Justice Democrats campaigns director Ava Benezra acknowledged that the returns on even well-executed canvassing strategies diminishes in the context of a presidential campaign, especially one like this, which has consumed national media and will see hundreds of millions of dollars in paid advertising.
"We're just never going to be able to reach as many people and have as deep of conversations as we need to for that tactic to rise above, in importance, the massive amount of information that voters are receiving on TV and online," Benezra said.
And because such an overwhelming proportion of the country has hardened opinions of the candidates, making persuasion difficult and a drain on precious resources, the focus for the presidential campaigns and their allies -- especially among Democrats, for whom the narrow but decisive margins of 2016 weigh heavily on the mind -- boosting turnout is, increasingly, the primary goal.

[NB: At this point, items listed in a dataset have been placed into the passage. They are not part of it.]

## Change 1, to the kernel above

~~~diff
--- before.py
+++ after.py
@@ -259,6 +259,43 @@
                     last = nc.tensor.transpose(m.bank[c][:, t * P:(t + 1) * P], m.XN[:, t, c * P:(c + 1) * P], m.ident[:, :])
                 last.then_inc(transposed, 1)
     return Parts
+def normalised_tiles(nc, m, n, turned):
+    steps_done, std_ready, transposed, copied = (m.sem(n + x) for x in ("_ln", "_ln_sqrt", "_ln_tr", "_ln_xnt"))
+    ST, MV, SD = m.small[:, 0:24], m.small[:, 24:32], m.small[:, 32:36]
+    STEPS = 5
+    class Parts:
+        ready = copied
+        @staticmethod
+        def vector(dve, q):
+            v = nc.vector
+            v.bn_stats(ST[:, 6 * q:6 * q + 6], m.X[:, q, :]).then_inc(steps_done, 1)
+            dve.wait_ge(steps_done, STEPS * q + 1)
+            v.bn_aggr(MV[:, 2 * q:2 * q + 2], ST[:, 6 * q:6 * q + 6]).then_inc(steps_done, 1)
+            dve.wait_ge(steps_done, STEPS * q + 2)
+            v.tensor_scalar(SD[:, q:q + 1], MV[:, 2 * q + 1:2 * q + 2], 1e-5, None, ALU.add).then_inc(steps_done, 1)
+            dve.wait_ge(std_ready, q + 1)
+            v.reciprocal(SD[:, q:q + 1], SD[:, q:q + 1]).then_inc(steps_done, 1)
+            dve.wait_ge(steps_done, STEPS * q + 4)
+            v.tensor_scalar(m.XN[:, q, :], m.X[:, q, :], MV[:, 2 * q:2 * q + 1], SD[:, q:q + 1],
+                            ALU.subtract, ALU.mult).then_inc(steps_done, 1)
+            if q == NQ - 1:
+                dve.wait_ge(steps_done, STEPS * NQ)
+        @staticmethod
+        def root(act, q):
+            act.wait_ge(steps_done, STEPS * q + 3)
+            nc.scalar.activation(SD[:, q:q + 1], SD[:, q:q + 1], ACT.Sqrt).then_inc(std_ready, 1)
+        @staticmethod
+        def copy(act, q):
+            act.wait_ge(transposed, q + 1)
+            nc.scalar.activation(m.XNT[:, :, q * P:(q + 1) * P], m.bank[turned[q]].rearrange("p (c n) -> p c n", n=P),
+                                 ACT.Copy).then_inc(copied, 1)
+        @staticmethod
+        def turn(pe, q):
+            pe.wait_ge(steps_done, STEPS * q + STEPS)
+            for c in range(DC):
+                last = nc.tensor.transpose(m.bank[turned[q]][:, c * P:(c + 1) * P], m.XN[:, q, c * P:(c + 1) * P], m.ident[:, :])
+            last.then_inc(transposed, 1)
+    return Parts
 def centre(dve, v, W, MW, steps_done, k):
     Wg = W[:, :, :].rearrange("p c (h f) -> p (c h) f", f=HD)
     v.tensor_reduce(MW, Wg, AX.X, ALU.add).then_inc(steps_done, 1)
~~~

"Everybody in America knows who Donald Trump is and who Joe Biden is, and they probably have an opinion and they probably know who they're going to vote for," said Progressive Turnout Project executive director Alex Morgan. "And it really does come down to the mobilization and turning out our voters again, regardless of the tactic, because we can feel really confident and come up short by 10,000 votes in Michigan and 30,000 votes in Wisconsin and 50,000 votes in Pennsylvania."
Morgan, whose group had been among those most deeply committed to door-to-door campaigning, has pivoted entirely to remote tactics ahead of November. PTP has pledged that its staff and volunteers will make 55 million phone calls into 18 states -- during which they'll offer to walk voters, step by step, through their local pandemic voting options -- and mail 500,000 handwritten letters by Election Day.
The group is also paying particular attention to down-ballot Democratic campaigns, from the Senate in contested states to local legislative contests. Those candidates, especially the lesser known challengers, are likely to suffer more from the absence of in-person canvassers.
"That's where education, regardless of whether you're running a persuasion or a turnout program, is really important," Morgan said. The PTP and other liberal organizations are partnering to compile and disseminate bespoke voter guides, which might get hung on a door knob, no face-to-face contact required, emailed or delivered by snail mail.
"We're still leaving it all on the field," Morgan said, "although via different tactics."